++++ Data shown
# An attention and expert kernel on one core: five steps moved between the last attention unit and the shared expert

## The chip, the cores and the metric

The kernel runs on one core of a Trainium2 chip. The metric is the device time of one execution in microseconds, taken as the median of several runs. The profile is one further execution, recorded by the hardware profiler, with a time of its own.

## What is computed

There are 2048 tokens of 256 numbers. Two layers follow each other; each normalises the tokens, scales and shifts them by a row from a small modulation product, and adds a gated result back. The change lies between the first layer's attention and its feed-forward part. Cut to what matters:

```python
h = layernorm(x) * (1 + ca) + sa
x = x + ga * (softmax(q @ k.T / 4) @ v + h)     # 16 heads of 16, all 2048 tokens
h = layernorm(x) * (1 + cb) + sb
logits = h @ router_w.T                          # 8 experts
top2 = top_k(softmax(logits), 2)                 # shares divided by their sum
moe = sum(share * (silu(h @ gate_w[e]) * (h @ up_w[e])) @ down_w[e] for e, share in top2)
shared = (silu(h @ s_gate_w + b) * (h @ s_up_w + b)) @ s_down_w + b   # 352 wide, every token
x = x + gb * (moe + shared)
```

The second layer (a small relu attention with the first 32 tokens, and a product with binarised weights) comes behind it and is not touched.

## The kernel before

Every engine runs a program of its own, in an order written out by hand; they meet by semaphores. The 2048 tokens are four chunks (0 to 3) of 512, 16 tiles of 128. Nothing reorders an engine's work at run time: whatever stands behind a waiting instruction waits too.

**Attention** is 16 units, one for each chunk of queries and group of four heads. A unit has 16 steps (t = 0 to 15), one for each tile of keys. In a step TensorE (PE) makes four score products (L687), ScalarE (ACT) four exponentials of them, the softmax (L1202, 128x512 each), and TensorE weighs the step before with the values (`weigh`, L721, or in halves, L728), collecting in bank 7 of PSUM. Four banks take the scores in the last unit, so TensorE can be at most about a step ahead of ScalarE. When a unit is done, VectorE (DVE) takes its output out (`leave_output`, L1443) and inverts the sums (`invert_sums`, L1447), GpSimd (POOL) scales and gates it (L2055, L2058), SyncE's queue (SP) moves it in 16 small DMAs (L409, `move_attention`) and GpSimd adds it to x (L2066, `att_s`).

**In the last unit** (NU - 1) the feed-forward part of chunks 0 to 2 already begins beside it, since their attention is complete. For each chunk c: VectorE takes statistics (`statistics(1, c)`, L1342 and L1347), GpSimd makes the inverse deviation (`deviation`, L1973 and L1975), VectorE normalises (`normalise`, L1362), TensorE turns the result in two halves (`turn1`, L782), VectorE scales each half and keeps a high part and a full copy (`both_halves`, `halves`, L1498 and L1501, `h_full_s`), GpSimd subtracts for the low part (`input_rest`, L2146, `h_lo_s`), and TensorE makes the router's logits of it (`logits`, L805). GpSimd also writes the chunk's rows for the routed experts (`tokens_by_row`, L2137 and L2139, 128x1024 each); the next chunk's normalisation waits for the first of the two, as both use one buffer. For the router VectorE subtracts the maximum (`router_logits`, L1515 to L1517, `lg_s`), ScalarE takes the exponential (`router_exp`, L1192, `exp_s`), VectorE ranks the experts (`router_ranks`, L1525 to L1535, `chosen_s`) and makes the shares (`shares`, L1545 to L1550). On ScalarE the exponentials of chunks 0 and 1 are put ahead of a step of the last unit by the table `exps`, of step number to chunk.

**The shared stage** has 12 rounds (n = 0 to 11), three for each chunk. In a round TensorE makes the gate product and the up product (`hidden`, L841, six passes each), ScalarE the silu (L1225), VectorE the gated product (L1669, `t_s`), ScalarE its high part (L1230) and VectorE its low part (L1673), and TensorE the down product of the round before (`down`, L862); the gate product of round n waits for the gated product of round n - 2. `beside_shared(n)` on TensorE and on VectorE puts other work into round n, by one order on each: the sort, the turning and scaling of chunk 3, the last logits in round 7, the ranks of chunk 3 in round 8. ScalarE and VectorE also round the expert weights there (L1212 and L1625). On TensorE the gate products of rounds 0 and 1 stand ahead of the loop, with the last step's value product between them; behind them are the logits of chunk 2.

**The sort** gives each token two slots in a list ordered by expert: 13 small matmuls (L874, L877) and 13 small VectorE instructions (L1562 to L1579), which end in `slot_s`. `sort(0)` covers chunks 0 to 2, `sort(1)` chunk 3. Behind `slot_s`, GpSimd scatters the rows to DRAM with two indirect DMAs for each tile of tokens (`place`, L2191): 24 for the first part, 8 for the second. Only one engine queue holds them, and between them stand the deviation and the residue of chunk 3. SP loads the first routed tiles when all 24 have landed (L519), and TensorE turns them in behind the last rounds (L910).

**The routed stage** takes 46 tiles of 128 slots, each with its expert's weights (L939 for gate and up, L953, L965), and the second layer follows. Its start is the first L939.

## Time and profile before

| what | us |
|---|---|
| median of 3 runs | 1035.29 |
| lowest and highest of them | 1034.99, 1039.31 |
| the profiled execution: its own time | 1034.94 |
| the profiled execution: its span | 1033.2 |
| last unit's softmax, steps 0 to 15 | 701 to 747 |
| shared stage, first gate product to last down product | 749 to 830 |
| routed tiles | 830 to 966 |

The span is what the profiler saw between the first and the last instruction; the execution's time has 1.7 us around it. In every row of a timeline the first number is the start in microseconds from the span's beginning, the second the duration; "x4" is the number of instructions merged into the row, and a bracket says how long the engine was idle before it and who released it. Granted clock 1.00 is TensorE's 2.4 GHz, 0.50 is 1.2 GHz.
++++++++
(Work request)
Both the first line of the records above and the line containing "Every engine runs" are to be transcribed exactly, together with every line between them, and nothing else.

(Answer to this problem)
# An attention and expert kernel on one core: five steps moved between the last attention unit and the shared expert

## The chip, the cores and the metric

The kernel runs on one core of a Trainium2 chip. The metric is the device time of one execution in microseconds, taken as the median of several runs. The profile is one further execution, recorded by the hardware profiler, with a time of its own.

## What is computed

There are 2048 tokens of 256 numbers. Two layers follow each other; each normalises the tokens, scales and shifts them by a row from a small modulation product, and adds a gated result back. The change lies between the first layer's attention and its feed-forward part. Cut to what matters:

```python
h = layernorm(x) * (1 + ca) + sa
x = x + ga * (softmax(q @ k.T / 4) @ v + h)     # 16 heads of 16, all 2048 tokens
h = layernorm(x) * (1 + cb) + sb
logits = h @ router_w.T                          # 8 experts
top2 = top_k(softmax(logits), 2)                 # shares divided by their sum
moe = sum(share * (silu(h @ gate_w[e]) * (h @ up_w[e])) @ down_w[e] for e, share in top2)
shared = (silu(h @ s_gate_w + b) * (h @ s_up_w + b)) @ s_down_w + b   # 352 wide, every token
x = x + gb * (moe + shared)
```

The second layer (a small relu attention with the first 32 tokens, and a product with binarised weights) comes behind it and is not touched.

## The kernel before

Every engine runs a program of its own, in an order written out by hand; they meet by semaphores. The 2048 tokens are four chunks (0 to 3) of 512, 16 tiles of 128. Nothing reorders an engine's work at run time: whatever stands behind a waiting instruction waits too.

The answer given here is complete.